平安時代の衣装は十二単衣と束帯が有名ですね。これは公家の晴装束です。
現代では、結婚式に着るカップルも割と多くいらっしゃいます。
十二単衣は実は略称で、正式には唐衣裳装束、女房装束といいます。

鎌倉・室町時代には武家が力を持ちます。武家男子の直垂(ひたたれ)、女子の衣袴(きぬばかま)が代表的な衣装です。
この時代、下に着られていた小袖が表に現れてきます。この小袖が現在のきものの原型です。

安土・桃山時代には、染色技術も大いに発展して小袖の模様が豪華になってきます。男性は、鎌倉・室町時代に生まれた肩衣袴(かたぎぬばかま)、女子は打掛姿(うちかけすがた)、腰巻姿(腰巻姿)です。
辻が花染めが生まれたのもこの時代です。

江戸時代は、時代劇などで見られるように、現代の着物と形はほとんど変わりません。小袖に締めるものとして、今までなかった帯が生まれます。
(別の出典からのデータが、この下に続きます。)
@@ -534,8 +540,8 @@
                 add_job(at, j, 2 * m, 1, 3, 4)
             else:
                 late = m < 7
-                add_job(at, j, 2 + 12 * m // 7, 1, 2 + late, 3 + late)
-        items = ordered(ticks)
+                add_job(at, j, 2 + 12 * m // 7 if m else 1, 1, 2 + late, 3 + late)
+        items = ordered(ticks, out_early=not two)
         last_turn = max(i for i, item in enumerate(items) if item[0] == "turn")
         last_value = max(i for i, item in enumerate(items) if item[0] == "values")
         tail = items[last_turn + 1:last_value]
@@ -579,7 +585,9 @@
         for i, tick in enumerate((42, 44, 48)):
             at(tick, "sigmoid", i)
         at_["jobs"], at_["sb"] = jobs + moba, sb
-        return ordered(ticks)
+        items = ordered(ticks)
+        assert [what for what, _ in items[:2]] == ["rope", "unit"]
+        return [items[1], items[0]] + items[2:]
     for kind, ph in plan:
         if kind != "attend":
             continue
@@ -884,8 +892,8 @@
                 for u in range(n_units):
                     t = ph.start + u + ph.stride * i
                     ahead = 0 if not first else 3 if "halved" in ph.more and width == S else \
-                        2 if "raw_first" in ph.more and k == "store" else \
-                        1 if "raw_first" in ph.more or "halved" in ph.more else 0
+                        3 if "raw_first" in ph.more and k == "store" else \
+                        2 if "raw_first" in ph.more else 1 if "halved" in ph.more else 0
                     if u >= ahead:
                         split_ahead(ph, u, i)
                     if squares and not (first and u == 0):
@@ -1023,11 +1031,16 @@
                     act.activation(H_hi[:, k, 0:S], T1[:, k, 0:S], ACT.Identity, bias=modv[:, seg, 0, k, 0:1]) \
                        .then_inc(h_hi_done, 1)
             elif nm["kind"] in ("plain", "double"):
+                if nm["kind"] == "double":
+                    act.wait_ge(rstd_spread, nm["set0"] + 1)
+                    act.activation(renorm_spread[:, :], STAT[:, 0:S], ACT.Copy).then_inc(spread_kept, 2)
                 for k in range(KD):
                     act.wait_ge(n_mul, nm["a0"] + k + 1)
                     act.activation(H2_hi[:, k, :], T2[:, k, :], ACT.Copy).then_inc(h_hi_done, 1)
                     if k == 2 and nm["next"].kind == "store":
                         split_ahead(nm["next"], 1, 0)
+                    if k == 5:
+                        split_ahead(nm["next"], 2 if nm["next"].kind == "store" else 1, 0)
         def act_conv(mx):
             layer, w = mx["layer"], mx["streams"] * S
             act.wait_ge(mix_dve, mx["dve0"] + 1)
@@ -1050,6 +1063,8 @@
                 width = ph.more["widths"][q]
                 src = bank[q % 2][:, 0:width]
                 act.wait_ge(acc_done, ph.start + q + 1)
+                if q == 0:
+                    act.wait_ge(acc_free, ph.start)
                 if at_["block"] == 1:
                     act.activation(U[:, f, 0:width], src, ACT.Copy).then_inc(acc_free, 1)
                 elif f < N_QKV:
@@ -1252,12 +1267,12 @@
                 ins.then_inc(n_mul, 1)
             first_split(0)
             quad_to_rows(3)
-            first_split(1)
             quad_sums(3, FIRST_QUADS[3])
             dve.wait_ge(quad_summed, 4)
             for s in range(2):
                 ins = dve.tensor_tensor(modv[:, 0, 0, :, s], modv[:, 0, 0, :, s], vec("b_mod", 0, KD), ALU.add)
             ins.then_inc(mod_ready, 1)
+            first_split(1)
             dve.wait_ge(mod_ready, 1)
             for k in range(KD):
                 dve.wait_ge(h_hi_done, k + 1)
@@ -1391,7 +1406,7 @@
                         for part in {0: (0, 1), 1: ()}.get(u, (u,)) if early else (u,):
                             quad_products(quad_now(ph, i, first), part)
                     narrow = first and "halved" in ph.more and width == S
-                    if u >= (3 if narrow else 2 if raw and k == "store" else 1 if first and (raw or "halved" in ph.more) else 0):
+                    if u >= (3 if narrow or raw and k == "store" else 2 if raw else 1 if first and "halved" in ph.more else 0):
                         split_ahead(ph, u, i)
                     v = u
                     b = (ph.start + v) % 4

明治時代になると、文明開化の影響で洋服が着られるようになってきます。
大正、昭和と着物姿が少なくなり、現代の平成になっています。

きもの

豪華絢爛なものが、徐々に簡素化されていき、現代の着物になりました。シンプルになったおかげで、私たちは今、着物を楽しむことが出来ています。
それでも、自分で着るのはなかなか難しいですし、着せてもらえば、着付け代は安くはないでしょう。
たくさんの人が、自分で着物を着れるようになってほしいし、着物を着る機会をたくさん作りたいです。

そのために、自分に何が出来るか、そんなことを日々考えて暮らしております。